Molly rubbed her wet eyes on her sleeve. When her face came away from the fabric, she looked slightly less miserable. “You know—I don’t exactly believe what you said, but I’d like to. I want to. Perhaps—I
need
to.”

Nora didn’t show up that morning with breakfast. Nobody did. Molly and I sat and waited. We got hungry. We played a game of checkers and tried not to think about muffins. Friend roamed around mewing. He’d gotten used to his sardines.

At last Molly’s belly growled so loud I could hear it. “Oh my!” she said. Her cheeks turned pink. “Excuse me.”

“No problem,” I said. “I’m starving too. My stomach feels like it’s been scraped out like a jack-o’-lantern.”

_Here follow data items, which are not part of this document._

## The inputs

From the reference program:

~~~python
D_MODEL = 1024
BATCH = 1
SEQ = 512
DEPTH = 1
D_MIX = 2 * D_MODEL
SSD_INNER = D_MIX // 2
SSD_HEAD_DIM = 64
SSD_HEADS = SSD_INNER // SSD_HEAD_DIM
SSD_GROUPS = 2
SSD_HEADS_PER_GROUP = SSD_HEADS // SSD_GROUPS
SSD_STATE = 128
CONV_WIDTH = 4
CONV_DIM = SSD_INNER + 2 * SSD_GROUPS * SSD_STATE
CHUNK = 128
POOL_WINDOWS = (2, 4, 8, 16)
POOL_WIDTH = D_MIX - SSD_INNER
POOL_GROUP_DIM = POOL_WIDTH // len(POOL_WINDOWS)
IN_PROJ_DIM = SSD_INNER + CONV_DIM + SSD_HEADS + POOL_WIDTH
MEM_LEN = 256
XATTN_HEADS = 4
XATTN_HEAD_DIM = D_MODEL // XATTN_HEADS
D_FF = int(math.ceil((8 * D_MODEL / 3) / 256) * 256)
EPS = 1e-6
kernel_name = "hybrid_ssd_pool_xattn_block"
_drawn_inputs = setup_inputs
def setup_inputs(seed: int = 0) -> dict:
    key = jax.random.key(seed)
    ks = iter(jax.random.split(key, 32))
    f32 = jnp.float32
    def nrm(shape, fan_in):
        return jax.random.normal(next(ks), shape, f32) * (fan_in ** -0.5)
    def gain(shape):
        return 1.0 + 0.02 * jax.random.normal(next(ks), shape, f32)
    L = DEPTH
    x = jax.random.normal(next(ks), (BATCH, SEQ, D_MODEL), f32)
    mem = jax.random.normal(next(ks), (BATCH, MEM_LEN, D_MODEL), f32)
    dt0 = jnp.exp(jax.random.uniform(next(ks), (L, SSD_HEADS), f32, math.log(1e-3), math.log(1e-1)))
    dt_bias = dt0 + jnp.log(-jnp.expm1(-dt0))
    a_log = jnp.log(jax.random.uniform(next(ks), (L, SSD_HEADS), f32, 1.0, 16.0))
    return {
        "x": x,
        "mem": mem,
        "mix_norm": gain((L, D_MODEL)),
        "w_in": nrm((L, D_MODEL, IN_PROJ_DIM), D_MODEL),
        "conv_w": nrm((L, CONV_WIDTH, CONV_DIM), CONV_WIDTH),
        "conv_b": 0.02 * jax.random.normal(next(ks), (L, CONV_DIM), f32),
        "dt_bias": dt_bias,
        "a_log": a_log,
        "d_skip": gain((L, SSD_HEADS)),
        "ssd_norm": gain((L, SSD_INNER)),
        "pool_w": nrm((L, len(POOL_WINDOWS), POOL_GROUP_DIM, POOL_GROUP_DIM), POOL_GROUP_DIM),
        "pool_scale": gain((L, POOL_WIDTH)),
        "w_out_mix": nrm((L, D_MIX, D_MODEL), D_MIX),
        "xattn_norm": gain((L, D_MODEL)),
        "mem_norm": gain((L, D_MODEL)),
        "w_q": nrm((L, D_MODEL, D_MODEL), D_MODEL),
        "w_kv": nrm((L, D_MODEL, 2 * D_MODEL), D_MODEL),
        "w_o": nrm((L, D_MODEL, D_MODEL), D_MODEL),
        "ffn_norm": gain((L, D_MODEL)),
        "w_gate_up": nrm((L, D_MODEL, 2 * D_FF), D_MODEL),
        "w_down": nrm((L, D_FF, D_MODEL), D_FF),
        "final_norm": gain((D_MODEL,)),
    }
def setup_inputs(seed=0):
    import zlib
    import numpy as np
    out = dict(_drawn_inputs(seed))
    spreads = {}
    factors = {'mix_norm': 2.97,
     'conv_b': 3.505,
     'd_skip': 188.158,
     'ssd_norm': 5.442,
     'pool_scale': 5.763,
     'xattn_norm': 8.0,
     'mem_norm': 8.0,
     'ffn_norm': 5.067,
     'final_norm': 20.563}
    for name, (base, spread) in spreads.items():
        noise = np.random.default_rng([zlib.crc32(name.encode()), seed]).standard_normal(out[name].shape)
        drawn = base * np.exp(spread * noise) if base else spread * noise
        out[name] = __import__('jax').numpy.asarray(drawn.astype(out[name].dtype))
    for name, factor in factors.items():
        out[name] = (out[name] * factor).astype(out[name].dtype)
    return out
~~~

“Mine feels like a cave,” said Molly miserably. She pushed away the checkerboard. “Come on!” She headed for the bathroom.

We made our way down the fire escape, carefully because we were feeling so faint. But at the bottom, instead of heading to the alley or the basement, Molly turned sharply and walked up the path to the front of the hotel, right around the side of the building to the main drive. I followed her as she marched in through the double doors.

I hung back by the piano as Molly went up to the reception desk and rang the brass bell. I had no idea what to expect. “Papa!” she called. “Is my father here? McGhee!”